### Task goal:
Some lines below hold "ended". Pick them out and copy them.

☆ ☆ ☆ ☆

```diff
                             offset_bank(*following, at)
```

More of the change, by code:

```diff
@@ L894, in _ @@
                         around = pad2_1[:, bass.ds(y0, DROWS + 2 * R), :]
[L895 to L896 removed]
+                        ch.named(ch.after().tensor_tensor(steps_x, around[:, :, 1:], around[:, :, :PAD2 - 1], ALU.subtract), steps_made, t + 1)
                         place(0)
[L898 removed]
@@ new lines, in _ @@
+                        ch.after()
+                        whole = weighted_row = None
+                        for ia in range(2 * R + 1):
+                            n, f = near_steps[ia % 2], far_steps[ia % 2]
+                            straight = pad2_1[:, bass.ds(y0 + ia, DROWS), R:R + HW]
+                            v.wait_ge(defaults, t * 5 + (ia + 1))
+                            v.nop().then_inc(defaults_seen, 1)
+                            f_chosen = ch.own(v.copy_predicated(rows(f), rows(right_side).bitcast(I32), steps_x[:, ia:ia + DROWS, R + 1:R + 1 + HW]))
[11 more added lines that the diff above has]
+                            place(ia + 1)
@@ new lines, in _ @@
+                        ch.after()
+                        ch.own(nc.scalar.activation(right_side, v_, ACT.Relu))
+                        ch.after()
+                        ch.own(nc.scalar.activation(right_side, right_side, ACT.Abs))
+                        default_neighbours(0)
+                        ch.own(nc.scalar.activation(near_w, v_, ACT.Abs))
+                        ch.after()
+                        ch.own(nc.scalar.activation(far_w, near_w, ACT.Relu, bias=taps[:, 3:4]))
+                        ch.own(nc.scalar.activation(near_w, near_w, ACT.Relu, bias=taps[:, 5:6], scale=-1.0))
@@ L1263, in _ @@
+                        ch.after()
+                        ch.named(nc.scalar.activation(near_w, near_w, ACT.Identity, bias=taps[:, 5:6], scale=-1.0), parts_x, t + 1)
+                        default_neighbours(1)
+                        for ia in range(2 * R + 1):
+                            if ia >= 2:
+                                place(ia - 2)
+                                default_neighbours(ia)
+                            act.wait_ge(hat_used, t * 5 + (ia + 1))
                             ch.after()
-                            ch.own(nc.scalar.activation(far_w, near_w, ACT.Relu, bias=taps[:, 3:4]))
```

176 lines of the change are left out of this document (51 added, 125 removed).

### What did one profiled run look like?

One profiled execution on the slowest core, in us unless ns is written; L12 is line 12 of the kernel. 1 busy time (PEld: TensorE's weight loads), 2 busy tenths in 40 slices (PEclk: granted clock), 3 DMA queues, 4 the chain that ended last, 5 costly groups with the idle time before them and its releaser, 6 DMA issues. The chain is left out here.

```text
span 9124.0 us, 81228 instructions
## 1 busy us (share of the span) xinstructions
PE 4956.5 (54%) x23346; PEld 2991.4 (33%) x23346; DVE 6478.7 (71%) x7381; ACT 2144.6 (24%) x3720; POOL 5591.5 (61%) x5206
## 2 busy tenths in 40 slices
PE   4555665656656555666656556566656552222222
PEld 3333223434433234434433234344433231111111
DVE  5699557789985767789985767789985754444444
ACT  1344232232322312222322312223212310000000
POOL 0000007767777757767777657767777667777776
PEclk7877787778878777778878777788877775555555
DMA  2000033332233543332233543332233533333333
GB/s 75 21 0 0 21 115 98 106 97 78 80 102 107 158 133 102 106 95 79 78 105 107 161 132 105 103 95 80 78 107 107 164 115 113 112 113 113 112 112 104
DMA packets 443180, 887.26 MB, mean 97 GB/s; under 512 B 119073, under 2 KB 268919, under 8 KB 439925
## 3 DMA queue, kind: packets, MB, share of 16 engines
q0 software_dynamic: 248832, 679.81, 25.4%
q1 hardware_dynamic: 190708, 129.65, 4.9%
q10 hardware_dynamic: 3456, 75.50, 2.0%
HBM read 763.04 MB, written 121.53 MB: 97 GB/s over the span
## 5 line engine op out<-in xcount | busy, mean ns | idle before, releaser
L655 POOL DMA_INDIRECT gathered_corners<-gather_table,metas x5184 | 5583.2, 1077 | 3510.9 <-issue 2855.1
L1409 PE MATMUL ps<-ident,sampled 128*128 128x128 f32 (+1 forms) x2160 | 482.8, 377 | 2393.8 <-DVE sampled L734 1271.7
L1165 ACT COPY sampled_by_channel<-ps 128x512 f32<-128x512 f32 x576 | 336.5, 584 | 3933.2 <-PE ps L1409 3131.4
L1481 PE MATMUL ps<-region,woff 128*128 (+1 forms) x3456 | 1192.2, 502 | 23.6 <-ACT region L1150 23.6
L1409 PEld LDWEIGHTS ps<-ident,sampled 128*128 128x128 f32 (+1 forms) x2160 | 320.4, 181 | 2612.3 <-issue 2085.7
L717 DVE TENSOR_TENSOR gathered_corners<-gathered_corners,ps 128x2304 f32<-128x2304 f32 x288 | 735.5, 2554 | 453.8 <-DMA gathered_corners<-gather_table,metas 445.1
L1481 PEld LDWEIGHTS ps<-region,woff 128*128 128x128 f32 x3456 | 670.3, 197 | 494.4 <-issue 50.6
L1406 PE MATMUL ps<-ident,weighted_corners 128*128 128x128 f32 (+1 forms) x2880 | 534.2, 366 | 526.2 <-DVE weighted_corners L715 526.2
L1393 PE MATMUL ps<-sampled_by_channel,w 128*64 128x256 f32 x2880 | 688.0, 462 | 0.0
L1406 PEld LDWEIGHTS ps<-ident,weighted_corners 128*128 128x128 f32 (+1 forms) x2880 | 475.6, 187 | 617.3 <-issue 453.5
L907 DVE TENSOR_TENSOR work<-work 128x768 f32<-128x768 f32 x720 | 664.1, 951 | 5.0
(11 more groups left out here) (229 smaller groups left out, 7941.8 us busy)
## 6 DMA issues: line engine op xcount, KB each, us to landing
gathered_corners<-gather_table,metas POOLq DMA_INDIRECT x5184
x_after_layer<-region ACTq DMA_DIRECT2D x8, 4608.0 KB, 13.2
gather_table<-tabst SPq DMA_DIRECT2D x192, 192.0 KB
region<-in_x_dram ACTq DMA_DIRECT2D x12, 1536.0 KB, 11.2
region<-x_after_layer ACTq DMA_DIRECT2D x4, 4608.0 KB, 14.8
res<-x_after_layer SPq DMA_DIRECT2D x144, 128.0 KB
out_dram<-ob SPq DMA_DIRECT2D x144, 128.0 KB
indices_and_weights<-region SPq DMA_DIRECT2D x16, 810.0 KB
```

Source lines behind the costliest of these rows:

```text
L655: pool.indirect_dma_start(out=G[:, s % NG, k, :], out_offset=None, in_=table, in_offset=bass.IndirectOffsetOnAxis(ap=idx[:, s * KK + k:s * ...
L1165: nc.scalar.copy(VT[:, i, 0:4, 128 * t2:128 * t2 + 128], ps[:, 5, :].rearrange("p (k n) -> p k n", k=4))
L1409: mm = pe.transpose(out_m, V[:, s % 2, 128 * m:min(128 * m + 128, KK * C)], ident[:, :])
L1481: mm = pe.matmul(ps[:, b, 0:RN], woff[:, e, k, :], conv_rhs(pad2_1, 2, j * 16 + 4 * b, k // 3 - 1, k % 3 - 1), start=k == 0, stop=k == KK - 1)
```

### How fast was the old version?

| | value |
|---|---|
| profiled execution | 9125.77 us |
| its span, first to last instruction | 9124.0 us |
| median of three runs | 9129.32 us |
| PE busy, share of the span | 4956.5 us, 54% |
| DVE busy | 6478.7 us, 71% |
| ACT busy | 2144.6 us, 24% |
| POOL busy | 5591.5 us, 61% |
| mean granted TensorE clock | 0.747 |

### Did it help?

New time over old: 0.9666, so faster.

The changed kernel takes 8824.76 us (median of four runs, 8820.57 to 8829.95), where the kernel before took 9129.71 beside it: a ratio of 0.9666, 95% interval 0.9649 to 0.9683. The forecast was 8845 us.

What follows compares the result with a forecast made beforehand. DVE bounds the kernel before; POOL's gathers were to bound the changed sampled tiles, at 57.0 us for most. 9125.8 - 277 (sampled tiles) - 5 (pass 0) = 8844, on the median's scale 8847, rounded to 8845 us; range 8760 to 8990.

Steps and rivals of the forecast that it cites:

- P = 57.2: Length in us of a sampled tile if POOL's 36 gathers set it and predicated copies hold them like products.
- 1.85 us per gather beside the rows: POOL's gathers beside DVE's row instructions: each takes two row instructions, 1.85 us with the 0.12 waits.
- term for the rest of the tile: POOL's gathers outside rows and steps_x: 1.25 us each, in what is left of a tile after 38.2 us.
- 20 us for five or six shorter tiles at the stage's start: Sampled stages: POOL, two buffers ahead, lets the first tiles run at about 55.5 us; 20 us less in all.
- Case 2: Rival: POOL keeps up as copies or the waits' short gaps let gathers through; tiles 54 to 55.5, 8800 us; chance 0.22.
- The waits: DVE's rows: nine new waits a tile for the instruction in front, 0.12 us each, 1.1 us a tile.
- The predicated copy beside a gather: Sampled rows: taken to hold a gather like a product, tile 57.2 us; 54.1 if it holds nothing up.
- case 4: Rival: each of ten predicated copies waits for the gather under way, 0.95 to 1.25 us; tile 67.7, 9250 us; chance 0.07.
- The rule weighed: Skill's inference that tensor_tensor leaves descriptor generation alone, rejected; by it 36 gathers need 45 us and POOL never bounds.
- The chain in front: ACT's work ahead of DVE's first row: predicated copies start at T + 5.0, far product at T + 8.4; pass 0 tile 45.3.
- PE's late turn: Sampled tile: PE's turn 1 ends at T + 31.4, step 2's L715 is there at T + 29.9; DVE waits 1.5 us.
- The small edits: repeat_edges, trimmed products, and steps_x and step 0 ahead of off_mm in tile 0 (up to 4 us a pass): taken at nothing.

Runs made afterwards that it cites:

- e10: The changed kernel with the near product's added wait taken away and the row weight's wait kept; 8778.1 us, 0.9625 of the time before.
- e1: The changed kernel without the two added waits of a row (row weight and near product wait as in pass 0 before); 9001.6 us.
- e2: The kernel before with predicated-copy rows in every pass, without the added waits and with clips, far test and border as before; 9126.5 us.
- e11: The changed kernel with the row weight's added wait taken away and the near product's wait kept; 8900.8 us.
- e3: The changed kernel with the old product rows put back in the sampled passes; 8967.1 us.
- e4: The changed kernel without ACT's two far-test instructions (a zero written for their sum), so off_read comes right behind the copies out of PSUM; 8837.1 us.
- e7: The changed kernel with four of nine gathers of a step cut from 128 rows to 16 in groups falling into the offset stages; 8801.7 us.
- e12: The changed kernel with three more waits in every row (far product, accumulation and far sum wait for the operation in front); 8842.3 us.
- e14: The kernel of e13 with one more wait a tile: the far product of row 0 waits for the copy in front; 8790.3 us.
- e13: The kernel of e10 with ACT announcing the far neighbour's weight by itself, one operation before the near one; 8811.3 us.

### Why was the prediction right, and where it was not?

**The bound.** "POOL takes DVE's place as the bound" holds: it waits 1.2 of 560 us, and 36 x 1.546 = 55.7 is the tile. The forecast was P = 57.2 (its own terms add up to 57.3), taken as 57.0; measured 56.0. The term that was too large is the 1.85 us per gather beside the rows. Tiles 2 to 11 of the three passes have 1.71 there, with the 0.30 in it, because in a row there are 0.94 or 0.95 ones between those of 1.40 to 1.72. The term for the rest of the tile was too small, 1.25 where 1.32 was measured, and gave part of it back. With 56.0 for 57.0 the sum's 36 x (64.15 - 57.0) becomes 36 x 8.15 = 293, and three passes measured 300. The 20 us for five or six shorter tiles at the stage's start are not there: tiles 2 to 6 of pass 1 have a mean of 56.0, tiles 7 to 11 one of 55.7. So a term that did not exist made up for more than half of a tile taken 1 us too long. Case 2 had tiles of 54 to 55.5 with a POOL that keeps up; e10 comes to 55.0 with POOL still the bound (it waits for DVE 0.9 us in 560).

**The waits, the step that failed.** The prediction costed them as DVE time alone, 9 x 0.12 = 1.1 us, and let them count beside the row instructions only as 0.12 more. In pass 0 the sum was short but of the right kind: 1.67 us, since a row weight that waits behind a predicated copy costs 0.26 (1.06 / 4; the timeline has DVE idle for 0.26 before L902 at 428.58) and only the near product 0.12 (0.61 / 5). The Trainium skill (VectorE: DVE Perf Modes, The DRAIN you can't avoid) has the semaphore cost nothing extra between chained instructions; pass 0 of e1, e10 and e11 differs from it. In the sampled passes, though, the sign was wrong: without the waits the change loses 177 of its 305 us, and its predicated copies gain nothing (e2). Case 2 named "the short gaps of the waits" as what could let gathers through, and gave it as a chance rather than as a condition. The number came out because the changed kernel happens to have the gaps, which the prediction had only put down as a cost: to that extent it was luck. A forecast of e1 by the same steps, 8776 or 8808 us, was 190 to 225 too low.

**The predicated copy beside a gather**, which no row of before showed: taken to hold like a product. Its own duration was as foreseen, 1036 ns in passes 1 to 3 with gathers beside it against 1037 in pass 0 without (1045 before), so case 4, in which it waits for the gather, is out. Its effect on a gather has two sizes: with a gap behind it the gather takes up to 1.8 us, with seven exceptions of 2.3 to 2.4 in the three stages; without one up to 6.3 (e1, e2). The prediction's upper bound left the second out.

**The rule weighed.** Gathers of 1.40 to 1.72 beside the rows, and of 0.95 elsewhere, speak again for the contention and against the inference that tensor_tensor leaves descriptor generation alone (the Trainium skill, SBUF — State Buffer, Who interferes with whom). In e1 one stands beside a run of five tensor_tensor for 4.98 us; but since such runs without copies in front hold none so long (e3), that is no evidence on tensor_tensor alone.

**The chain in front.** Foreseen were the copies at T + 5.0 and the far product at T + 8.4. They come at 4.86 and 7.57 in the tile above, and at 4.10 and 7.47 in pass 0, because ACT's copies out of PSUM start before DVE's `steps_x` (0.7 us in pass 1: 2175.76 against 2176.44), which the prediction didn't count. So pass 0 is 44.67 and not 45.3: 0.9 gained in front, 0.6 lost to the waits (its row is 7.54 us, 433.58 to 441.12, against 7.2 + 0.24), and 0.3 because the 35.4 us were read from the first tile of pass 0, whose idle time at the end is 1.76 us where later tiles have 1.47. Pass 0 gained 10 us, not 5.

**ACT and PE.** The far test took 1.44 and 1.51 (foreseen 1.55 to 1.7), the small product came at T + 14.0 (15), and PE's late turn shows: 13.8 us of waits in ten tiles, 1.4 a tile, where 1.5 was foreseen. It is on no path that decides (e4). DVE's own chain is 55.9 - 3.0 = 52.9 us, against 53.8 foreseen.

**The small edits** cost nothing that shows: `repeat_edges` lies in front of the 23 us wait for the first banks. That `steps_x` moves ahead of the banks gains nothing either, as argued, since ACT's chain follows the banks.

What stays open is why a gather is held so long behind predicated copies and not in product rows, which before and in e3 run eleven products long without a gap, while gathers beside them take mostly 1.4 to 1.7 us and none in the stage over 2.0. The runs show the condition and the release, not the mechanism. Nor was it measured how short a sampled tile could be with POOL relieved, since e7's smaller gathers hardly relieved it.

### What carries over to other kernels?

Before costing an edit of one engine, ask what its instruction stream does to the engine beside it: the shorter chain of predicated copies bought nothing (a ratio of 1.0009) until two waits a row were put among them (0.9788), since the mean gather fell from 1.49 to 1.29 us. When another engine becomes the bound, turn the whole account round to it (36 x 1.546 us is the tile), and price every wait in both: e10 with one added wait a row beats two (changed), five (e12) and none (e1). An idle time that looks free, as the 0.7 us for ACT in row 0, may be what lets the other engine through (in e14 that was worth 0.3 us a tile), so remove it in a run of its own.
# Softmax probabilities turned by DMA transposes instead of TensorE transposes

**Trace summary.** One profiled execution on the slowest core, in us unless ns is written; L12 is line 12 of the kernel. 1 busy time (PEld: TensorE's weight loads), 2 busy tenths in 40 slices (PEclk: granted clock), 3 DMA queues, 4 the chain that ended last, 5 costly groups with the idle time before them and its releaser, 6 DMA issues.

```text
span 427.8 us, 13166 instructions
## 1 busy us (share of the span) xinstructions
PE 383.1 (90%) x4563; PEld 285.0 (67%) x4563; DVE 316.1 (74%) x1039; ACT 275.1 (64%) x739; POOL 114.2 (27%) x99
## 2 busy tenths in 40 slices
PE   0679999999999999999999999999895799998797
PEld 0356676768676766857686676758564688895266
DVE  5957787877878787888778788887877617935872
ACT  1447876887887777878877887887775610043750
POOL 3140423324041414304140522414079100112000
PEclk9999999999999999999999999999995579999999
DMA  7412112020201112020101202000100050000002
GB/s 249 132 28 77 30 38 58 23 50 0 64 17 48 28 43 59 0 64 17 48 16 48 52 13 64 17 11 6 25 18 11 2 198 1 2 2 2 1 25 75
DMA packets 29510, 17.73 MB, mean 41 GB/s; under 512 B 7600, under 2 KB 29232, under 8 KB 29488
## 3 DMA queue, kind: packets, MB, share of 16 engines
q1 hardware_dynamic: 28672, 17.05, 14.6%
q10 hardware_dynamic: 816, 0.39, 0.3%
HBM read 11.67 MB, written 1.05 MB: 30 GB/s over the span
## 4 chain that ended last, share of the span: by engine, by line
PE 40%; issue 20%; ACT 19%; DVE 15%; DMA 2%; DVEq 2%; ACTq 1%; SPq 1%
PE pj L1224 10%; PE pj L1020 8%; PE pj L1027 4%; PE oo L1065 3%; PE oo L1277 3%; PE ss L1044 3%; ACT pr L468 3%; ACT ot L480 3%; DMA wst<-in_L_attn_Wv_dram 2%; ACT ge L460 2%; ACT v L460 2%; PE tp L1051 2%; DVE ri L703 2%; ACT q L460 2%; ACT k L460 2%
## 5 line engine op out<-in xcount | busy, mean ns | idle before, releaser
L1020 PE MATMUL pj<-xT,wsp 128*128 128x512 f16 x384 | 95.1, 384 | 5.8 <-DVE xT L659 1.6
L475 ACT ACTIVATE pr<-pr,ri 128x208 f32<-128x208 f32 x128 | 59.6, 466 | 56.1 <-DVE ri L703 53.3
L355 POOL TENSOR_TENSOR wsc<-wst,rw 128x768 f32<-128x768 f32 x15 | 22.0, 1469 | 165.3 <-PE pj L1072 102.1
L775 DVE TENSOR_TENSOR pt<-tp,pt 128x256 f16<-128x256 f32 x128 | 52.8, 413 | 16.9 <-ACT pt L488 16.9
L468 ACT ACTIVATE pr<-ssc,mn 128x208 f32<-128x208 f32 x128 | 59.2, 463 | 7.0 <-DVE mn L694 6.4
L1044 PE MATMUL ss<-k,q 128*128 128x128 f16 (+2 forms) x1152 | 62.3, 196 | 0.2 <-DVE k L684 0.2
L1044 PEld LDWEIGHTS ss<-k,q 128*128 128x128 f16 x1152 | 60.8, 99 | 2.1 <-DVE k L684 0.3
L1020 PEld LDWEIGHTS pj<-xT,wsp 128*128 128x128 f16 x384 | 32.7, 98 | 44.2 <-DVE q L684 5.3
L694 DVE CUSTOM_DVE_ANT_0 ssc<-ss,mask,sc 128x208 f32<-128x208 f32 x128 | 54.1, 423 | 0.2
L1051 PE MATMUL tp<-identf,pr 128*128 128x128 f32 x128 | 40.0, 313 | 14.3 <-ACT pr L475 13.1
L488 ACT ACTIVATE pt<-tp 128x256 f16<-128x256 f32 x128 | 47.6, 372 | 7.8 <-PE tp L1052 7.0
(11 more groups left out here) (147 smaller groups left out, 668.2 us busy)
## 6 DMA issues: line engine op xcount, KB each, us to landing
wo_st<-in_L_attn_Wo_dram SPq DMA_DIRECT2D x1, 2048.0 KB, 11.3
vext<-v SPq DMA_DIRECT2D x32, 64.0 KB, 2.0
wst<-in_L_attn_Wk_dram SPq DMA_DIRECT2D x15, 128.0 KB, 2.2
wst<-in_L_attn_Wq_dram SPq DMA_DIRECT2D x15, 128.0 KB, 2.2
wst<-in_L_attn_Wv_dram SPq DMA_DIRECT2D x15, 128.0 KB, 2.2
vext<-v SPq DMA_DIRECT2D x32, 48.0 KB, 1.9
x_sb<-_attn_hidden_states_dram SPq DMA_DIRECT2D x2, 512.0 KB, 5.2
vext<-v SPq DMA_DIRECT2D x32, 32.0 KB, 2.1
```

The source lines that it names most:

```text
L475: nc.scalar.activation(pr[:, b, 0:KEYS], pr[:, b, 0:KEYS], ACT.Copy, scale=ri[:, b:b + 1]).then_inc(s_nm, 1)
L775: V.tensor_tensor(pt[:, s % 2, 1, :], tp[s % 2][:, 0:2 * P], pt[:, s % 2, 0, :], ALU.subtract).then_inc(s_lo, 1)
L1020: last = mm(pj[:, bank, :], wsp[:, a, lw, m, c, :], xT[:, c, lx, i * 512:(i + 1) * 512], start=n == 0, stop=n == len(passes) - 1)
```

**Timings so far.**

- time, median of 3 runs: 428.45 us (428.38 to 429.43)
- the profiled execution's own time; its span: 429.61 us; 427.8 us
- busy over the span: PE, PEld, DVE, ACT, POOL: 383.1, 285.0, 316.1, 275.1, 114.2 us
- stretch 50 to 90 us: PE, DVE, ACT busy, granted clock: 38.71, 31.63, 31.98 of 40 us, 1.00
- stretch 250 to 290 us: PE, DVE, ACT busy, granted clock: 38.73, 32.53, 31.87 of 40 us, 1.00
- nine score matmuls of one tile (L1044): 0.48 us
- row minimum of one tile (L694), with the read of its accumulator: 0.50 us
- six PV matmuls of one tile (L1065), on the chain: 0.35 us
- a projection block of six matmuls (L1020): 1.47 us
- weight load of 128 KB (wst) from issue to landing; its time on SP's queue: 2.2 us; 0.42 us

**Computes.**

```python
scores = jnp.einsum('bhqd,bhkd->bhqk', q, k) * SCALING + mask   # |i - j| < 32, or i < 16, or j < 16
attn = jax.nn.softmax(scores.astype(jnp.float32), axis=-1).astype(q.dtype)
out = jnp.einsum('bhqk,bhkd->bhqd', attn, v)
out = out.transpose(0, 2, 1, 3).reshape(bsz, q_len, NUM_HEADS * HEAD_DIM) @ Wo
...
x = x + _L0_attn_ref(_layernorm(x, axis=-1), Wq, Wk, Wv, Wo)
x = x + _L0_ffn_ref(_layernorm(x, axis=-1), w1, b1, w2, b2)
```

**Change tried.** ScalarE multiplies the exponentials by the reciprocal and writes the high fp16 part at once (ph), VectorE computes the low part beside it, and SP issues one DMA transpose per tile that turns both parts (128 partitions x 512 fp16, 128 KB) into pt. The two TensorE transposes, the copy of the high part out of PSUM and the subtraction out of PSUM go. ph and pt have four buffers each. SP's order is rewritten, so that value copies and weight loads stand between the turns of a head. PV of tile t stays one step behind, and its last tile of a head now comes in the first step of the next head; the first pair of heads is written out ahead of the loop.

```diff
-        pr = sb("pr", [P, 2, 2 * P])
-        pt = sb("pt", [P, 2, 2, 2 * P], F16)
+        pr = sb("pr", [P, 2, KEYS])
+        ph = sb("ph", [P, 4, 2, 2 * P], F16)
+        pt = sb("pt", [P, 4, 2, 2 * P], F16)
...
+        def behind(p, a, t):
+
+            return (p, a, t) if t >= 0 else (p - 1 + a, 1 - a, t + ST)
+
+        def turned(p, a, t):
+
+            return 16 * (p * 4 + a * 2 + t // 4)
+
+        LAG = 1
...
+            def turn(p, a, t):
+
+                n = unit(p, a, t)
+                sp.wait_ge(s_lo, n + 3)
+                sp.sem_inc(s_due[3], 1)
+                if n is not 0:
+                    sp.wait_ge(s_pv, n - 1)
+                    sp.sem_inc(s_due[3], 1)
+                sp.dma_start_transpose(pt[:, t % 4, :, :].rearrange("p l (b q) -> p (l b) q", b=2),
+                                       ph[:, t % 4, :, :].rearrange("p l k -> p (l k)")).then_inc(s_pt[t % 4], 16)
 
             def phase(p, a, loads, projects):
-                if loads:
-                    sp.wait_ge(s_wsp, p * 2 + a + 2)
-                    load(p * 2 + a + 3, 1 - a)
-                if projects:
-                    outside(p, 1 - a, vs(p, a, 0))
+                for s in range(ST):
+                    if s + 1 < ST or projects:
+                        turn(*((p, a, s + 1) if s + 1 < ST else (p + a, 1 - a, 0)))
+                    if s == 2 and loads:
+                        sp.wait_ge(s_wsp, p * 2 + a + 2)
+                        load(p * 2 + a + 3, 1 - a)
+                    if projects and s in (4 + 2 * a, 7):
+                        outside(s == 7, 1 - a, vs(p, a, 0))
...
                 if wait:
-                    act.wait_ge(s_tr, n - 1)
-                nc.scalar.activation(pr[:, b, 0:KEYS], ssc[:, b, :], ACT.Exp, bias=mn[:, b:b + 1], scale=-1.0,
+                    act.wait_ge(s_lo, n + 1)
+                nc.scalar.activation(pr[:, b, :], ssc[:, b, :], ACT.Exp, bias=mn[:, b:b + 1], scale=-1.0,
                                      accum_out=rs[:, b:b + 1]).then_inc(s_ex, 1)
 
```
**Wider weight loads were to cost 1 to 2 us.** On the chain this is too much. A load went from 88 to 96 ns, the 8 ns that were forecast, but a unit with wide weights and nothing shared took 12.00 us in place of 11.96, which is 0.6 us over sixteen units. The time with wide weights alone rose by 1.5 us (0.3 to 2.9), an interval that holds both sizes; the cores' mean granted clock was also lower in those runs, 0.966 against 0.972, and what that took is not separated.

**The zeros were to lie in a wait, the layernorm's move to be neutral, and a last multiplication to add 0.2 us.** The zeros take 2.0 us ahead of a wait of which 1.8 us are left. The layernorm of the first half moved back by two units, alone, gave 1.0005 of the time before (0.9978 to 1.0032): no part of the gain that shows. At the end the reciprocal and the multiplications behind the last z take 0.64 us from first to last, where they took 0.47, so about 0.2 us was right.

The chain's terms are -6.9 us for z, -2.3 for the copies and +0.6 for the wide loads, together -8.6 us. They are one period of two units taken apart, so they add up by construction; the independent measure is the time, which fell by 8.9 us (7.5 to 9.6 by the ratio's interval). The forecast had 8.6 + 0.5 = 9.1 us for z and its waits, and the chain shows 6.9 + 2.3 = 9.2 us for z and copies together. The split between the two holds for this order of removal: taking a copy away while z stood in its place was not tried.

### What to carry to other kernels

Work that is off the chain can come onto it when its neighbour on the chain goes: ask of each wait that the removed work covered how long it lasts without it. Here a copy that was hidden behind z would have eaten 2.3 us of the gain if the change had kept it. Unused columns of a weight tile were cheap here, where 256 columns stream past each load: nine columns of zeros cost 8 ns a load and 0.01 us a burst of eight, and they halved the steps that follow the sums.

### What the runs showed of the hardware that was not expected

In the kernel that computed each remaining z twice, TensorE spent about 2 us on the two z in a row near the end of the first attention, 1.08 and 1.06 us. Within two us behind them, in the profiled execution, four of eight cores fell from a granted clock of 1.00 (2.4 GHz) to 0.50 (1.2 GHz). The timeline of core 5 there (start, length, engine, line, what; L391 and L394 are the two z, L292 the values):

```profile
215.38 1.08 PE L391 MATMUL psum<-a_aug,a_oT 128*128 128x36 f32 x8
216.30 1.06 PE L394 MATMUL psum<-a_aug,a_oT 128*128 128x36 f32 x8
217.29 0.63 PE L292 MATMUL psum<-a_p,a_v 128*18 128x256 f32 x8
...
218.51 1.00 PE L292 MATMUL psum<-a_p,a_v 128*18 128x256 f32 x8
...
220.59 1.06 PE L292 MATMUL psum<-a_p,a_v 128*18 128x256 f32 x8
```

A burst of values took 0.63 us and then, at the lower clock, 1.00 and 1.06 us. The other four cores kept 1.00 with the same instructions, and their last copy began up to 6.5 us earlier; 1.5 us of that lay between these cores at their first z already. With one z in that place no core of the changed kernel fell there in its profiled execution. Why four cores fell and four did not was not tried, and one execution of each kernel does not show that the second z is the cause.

☆ ☆ ☆ ☆

### Written response:
One profiled execution on the slowest core, in us unless ns is written; L12 is line 12 of the kernel. 1 busy time (PEld: TensorE's weight loads), 2 busy tenths in 40 slices (PEclk: granted clock), 3 DMA queues, 4 the chain that ended last, 5 costly groups with the idle time before them and its releaser, 6 DMA issues. The chain is left out here.
**Trace summary.** One profiled execution on the slowest core, in us unless ns is written; L12 is line 12 of the kernel. 1 busy time (PEld: TensorE's weight loads), 2 busy tenths in 40 slices (PEclk: granted clock), 3 DMA queues, 4 the chain that ended last, 5 costly groups with the idle time before them and its releaser, 6 DMA issues.
## 4 chain that ended last, share of the span: by engine, by line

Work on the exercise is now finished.